## DATA TO PROCESS

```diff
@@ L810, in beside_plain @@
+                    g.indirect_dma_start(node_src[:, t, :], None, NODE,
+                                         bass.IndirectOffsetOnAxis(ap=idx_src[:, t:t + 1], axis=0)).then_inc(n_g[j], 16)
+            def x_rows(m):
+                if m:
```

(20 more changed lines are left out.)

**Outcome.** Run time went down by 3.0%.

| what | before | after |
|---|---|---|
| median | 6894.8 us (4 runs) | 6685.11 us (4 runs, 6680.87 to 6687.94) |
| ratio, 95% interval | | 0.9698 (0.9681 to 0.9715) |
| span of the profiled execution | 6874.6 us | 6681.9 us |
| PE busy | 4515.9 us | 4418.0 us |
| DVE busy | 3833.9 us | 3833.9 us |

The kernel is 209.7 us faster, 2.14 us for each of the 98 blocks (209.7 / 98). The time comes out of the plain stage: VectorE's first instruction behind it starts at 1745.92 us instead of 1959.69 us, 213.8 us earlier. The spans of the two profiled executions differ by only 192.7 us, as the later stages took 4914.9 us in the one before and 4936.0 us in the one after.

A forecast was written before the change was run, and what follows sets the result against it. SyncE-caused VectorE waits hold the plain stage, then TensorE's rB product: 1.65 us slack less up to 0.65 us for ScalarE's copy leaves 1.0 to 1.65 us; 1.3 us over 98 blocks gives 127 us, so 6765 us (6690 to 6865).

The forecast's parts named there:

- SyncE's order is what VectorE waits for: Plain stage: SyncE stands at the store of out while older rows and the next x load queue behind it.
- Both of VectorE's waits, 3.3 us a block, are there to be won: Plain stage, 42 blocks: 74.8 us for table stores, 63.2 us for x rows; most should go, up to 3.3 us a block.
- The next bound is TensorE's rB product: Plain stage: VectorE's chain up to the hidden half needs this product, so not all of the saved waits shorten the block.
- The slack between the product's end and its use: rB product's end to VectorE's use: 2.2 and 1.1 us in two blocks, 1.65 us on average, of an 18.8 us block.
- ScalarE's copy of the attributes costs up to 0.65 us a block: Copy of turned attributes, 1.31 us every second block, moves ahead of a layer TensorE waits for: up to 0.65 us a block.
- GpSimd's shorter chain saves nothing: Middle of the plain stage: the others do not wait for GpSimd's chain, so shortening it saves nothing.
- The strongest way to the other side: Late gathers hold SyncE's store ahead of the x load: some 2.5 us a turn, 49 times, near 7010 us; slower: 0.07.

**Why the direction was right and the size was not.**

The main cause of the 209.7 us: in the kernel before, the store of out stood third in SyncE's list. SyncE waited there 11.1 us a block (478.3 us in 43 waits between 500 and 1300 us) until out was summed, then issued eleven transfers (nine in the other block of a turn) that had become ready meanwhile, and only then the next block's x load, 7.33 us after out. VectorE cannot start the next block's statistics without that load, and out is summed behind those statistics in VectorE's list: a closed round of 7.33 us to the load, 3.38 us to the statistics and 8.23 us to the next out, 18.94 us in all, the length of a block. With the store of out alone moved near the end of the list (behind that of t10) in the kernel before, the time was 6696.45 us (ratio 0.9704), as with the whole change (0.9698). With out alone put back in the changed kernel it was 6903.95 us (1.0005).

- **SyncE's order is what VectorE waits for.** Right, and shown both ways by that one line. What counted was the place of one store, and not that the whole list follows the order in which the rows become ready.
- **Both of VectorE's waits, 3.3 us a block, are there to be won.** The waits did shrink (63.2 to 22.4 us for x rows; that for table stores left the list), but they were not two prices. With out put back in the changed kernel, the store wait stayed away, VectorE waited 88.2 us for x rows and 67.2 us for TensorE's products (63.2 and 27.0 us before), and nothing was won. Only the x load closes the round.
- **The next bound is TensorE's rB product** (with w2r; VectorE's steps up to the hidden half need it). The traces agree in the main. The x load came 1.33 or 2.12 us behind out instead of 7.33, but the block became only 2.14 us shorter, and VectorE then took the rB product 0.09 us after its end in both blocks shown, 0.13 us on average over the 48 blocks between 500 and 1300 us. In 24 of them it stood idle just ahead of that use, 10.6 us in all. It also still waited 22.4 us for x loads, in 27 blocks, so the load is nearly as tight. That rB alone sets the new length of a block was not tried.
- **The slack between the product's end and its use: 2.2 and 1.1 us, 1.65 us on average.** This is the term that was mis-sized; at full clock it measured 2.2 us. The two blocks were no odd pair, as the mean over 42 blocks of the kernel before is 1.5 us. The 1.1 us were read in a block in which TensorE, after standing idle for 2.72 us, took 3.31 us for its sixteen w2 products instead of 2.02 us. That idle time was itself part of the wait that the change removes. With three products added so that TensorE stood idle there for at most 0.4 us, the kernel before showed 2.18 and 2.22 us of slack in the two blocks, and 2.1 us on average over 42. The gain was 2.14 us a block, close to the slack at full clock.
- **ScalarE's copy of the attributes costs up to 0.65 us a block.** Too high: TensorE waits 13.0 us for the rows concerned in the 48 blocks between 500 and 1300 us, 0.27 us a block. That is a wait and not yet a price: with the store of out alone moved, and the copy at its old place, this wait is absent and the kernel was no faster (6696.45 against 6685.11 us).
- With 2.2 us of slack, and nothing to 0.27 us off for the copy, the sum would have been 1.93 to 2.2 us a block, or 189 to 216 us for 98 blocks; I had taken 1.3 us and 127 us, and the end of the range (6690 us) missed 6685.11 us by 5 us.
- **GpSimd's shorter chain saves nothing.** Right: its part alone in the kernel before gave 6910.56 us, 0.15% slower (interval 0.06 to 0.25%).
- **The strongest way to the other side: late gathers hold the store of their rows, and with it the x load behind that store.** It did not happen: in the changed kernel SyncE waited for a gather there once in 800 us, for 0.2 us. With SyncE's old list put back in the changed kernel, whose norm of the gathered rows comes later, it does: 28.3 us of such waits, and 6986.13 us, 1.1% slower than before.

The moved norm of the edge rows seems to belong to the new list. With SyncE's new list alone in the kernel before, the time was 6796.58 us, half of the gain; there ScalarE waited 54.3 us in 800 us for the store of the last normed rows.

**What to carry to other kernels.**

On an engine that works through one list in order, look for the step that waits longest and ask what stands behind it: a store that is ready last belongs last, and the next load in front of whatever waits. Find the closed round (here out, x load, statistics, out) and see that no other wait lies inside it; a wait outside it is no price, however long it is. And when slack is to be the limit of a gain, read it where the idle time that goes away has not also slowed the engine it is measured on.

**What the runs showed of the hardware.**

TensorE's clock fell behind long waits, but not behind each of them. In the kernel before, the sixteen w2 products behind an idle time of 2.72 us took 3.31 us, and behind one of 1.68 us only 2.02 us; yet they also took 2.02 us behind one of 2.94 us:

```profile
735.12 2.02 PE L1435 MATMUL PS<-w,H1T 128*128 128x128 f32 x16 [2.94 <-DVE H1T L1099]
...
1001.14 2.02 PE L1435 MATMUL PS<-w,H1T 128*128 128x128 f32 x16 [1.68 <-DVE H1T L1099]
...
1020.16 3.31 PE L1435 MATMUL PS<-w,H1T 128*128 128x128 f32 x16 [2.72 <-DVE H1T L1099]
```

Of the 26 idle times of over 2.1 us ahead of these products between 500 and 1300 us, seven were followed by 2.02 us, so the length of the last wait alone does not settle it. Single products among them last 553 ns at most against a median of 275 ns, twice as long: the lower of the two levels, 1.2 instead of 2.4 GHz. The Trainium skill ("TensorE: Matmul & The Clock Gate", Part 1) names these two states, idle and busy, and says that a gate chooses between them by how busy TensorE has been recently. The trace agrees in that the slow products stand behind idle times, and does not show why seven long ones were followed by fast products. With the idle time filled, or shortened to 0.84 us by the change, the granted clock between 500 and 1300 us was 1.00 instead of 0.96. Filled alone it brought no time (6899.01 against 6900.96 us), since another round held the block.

## YOUR OBJECTIVE
Collect the lines of the records that include the string "which".

## WORKED SOLUTION
- **SyncE's order is what VectorE waits for.** Right, and shown both ways by that one line. What counted was the place of one store, and not that the whole list follows the order in which the rows become ready.
- **The slack between the product's end and its use: 2.2 and 1.1 us, 1.65 us on average.** This is the term that was mis-sized; at full clock it measured 2.2 us. The two blocks were no odd pair, as the mean over 42 blocks of the kernel before is 1.5 us. The 1.1 us were read in a block in which TensorE, after standing idle for 2.72 us, took 3.31 us for its sixteen w2 products instead of 2.02 us. That idle time was itself part of the wait that the change removes. With three products added so that TensorE stood idle there for at most 0.4 us, the kernel before showed 2.18 and 2.22 us of slack in the two blocks, and 2.1 us on average over 42. The gain was 2.14 us a block, close to the slack at full clock.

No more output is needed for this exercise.